(Newswire.net — December 28, 2017) — There seems to be a lot of backlash faced by CEOs in today’s economic and political climate. Employees are expressing frustration as they see company leaders are often given huge bonuses and perks, while even in the face of economic growth, wages remain stagnant.
This frustration isn’t entirely unfounded, and the recent story about the former Provectus Biopharmaceuticals CEOs’ expense fraud did little to calm the anxiety and resentment of many corporate employees.
It also serves as a lesson as to the importance of having checks and balances in place for everyone in a company and adhering to corporate protocols regarding expense reporting software and guidelines.
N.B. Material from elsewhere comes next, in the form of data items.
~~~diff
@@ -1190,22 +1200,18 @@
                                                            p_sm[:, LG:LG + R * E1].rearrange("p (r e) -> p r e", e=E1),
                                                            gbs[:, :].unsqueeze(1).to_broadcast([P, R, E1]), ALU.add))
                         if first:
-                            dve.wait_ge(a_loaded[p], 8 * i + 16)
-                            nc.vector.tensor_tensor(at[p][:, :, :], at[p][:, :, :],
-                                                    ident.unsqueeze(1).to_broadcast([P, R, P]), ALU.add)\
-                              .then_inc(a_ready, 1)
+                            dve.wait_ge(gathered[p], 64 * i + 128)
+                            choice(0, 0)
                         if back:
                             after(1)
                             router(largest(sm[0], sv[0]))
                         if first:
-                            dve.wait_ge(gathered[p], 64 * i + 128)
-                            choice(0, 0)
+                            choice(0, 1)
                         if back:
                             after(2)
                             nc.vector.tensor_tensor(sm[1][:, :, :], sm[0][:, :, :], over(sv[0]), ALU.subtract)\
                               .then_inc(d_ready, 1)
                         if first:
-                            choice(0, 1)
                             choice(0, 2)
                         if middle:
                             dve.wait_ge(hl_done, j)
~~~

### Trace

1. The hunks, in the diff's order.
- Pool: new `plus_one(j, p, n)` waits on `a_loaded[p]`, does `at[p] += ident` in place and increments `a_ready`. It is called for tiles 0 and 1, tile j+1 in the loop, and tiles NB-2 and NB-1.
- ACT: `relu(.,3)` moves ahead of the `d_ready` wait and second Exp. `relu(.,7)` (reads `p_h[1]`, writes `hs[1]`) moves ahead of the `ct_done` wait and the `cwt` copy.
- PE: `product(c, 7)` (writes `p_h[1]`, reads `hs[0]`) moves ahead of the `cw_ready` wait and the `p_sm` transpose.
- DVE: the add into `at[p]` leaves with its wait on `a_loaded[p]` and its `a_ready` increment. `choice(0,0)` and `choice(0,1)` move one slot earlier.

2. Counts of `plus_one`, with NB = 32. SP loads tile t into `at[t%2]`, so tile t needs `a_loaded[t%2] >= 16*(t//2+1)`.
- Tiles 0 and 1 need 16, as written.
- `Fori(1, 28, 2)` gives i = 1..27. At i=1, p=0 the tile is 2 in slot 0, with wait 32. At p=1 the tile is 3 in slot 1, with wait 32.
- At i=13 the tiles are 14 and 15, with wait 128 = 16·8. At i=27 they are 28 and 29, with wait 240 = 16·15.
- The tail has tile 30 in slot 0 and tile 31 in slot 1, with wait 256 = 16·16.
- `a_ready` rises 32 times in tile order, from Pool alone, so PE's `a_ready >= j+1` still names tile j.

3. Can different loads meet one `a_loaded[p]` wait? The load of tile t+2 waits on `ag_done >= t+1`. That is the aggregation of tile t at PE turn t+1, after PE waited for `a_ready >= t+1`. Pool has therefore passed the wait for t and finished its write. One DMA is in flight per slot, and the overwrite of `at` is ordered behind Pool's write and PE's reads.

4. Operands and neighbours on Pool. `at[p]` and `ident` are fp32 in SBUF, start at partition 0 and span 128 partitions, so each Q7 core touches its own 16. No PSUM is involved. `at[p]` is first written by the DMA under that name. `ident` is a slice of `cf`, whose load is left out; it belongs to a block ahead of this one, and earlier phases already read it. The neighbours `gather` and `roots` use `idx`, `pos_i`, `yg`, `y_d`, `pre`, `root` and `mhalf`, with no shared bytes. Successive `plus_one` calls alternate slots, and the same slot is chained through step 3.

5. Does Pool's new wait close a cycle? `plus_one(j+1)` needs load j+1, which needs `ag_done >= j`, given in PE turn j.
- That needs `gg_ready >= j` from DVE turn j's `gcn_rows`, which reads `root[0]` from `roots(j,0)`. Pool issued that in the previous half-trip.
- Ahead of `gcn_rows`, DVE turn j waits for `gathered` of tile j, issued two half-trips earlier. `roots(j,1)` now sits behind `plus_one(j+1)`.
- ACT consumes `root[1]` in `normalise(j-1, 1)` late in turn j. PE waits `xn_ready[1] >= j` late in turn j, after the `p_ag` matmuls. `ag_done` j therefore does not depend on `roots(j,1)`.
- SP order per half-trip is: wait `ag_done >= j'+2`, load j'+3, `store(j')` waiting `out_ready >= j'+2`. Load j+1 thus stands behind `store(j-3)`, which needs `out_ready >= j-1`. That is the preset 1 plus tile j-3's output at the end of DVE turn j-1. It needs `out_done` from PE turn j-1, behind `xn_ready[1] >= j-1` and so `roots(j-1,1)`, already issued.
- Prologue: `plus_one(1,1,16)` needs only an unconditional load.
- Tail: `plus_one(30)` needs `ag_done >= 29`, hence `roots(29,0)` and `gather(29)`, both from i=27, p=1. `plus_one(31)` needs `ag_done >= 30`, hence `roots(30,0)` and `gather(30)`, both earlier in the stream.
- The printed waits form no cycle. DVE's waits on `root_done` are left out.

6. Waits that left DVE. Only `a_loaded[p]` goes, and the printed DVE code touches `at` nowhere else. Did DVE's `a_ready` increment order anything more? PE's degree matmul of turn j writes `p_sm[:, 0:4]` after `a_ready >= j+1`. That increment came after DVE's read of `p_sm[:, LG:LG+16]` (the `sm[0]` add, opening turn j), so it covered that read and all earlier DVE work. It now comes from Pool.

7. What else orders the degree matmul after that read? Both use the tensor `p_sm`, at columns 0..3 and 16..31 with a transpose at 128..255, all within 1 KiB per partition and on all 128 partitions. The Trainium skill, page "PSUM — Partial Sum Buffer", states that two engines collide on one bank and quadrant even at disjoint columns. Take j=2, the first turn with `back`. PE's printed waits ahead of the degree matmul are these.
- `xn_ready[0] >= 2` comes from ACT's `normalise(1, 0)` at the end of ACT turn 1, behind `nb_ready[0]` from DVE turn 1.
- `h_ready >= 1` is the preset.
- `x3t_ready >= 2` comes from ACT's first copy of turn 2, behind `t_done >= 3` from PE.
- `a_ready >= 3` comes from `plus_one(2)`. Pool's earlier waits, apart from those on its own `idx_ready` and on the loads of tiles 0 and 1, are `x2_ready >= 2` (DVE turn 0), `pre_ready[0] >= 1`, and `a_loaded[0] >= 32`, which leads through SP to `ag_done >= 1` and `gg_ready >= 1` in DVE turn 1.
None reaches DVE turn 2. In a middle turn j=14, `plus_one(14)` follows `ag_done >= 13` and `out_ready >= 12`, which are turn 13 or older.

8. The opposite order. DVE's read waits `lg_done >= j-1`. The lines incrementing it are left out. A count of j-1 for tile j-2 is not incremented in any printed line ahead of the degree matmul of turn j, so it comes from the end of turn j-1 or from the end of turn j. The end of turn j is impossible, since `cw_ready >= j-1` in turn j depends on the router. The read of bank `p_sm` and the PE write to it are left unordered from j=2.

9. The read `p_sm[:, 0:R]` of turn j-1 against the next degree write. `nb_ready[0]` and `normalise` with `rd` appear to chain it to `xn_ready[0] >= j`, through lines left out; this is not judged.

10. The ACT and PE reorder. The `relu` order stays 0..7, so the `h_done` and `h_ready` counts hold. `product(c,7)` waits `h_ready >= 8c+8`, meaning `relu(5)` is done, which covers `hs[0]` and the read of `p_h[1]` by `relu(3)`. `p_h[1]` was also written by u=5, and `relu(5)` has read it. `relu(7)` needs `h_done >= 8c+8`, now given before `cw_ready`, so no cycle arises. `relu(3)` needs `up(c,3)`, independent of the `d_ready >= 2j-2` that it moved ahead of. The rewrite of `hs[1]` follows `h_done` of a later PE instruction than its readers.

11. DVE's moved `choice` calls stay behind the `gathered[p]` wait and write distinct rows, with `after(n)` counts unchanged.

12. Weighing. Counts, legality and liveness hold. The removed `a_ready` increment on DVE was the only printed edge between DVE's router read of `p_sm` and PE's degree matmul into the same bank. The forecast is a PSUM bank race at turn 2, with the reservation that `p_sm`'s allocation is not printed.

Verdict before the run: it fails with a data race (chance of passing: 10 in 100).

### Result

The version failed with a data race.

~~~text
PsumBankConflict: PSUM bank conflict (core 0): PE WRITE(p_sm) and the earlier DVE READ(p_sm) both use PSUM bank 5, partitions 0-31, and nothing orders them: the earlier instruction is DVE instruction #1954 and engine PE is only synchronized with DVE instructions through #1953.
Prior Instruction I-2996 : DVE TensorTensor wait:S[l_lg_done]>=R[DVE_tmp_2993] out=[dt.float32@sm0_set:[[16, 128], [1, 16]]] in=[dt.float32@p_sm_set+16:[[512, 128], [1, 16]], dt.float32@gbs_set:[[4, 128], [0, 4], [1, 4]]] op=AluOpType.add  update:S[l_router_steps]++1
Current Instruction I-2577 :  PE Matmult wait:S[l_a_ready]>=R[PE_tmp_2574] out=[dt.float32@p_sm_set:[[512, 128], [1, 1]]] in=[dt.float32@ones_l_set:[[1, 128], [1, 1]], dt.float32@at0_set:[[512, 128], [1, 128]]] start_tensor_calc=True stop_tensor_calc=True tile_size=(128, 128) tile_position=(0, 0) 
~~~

The same rules should apply company-wide in these areas, and there should be consistency and internal control exercised in these situations.
Provectus Biopharmaceuticals is a U.S.-based clinical-stage biotech company, and they recently came to a settlement agreement with the Securities and Exchange Commissions (SEC), with regard to investigations on two former executives, as well as the company as a whole.
According to a Provectus statement on the settlement, the SEC discovered that over the years Craig Dees, who was the chief executive at the time, obtained more than $3 million in business travel advances, along with expense reimbursements. These were used for his personal gain.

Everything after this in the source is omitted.